District information
- Motto: Empowering Today to Innovate Tomorrow
- Grades: Pre-K–12th
- Superintendent: Dr. Beth Teigen
- School board: District 1 – Vicki Hurt, Vice Chair District 2 – Susan Smith District 3 – Jeanne Wade District 4 – Dr. James Taylor, Chair District 5 – Michele Ward
- Schools: 5
- Budget: $58,561,000 (2022-23)
- NCES District ID: 5103030

Students and staff
- Students: 4,077 (2024–25)
- Teachers: 300.00 (on an FTE basis)
- Student–teacher ratio: 13.59
- Colors: 🟧⬛

Other information
- Website: www.powhatan.k12.va.us

= Powhatan County Public Schools =

Public school system in Virginia, US

Powhatan County Public Schools is the public school system of Powhatan County, Virginia, United States. As of 2024, there are about 4,200 students enrolled in 5 accredited schools.
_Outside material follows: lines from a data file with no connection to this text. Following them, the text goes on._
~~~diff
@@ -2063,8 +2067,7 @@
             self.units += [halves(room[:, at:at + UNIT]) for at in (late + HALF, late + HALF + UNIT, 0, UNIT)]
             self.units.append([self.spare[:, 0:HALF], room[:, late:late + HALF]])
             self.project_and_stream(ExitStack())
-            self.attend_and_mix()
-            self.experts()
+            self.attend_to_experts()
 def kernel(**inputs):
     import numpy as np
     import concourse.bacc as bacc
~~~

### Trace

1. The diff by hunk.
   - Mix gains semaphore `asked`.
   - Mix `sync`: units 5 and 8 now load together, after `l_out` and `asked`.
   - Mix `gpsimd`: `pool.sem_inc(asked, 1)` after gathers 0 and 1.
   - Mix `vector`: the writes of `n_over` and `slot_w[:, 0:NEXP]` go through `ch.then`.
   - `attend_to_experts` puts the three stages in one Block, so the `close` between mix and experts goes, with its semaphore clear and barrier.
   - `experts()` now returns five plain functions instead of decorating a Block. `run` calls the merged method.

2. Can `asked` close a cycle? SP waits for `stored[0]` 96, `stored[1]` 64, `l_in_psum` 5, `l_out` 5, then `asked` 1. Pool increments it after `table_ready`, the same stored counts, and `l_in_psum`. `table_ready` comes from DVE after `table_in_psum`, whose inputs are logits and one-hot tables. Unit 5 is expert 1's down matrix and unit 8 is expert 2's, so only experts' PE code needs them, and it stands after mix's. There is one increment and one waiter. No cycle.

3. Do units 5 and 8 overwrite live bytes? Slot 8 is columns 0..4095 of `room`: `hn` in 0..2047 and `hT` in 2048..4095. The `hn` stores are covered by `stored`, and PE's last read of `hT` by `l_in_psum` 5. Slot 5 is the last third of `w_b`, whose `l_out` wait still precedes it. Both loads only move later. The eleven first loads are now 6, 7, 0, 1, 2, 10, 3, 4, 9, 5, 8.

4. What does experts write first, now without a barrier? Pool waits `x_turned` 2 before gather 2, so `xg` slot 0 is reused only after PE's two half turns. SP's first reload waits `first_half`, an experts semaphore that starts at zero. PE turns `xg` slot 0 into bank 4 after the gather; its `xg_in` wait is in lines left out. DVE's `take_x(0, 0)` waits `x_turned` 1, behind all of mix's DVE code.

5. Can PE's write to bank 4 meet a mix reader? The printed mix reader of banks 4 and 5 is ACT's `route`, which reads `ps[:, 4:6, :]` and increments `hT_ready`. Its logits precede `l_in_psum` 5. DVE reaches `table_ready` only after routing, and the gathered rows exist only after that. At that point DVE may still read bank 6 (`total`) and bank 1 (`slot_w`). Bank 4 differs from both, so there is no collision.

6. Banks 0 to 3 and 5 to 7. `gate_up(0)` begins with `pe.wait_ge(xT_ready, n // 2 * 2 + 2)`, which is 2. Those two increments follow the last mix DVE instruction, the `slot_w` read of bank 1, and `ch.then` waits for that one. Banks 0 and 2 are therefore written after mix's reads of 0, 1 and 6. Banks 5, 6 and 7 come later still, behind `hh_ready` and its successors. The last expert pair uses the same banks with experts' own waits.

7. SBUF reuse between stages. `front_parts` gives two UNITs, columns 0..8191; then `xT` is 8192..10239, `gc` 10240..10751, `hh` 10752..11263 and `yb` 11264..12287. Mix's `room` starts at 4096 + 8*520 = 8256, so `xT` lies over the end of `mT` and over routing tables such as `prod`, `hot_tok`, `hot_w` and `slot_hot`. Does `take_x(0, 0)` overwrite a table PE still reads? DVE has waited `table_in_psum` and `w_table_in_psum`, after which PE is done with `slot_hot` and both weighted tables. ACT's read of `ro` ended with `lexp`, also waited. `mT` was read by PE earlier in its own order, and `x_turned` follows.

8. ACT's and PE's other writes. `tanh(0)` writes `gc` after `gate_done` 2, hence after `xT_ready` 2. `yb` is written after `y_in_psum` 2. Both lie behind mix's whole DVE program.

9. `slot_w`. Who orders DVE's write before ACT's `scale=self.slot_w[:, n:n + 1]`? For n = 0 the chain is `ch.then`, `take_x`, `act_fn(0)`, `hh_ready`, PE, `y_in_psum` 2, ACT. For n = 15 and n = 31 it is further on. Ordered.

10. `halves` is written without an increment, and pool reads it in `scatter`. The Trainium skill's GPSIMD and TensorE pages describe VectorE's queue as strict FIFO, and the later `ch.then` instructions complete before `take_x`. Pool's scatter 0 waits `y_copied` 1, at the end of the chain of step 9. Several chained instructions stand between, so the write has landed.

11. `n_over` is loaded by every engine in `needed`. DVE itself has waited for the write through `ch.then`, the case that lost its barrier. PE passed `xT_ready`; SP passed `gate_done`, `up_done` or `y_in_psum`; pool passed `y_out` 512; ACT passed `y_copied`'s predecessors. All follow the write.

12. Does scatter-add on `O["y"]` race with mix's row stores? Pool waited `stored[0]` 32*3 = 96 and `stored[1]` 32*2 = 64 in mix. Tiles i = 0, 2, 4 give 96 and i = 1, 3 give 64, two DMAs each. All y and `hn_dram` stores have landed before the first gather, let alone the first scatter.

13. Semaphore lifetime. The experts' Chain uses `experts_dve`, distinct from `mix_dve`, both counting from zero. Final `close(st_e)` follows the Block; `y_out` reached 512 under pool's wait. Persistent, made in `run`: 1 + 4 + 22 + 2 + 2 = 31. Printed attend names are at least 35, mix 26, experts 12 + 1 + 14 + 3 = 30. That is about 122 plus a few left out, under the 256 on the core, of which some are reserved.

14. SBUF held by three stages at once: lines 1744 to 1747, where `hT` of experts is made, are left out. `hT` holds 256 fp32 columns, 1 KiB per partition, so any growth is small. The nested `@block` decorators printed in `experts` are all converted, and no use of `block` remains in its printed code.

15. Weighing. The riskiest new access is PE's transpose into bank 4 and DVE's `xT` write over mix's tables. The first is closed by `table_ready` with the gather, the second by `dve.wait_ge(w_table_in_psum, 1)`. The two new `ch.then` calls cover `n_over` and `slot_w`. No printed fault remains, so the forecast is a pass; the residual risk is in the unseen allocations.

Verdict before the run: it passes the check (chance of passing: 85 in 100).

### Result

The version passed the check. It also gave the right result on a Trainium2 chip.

The district is led by superintendent Dr. Beth Teigen.

== Schools ==

=== High Schools (9–12) ===

| Name | Notes | Image |
|---|---|---|
| Powhatan High School | The facility was completed in 2003. |  |

=== Middle Schools (6–8) ===

| Name | Notes | Image |
|---|---|---|
| Powhatan Middle School | Formerly Powhatan Junior High School, the building was torn down and rebuilt in 2018 to be Powhatan Middle School. The facility is 48,000 sq. ft., and 2 stories. |  |

=== Elementary Schools (PreK–5) ===

| Name | Constructed | Image |
|---|---|---|
| Powhatan Elementary School | 1987 |  |
| Pocahontas Elementary School | 1996 |  |
| Flat Rock Elementary School | 2008 |  |

== Other facilities ==
Pocahontas Landmark Center (pictured in infobox), previously known as Pocahontas Middle School was renovated in 2019 to house the district's administration staff and school board meeting room.

Powhatan Transportation Facility is a 16,000 sq. ft. facility that houses the school district's dispatching department, and 3 maintenances garages for district busses and vehicles. The facility also has built in fuel pumps and a 2.5 acre parking lot for dispatch staff and busses.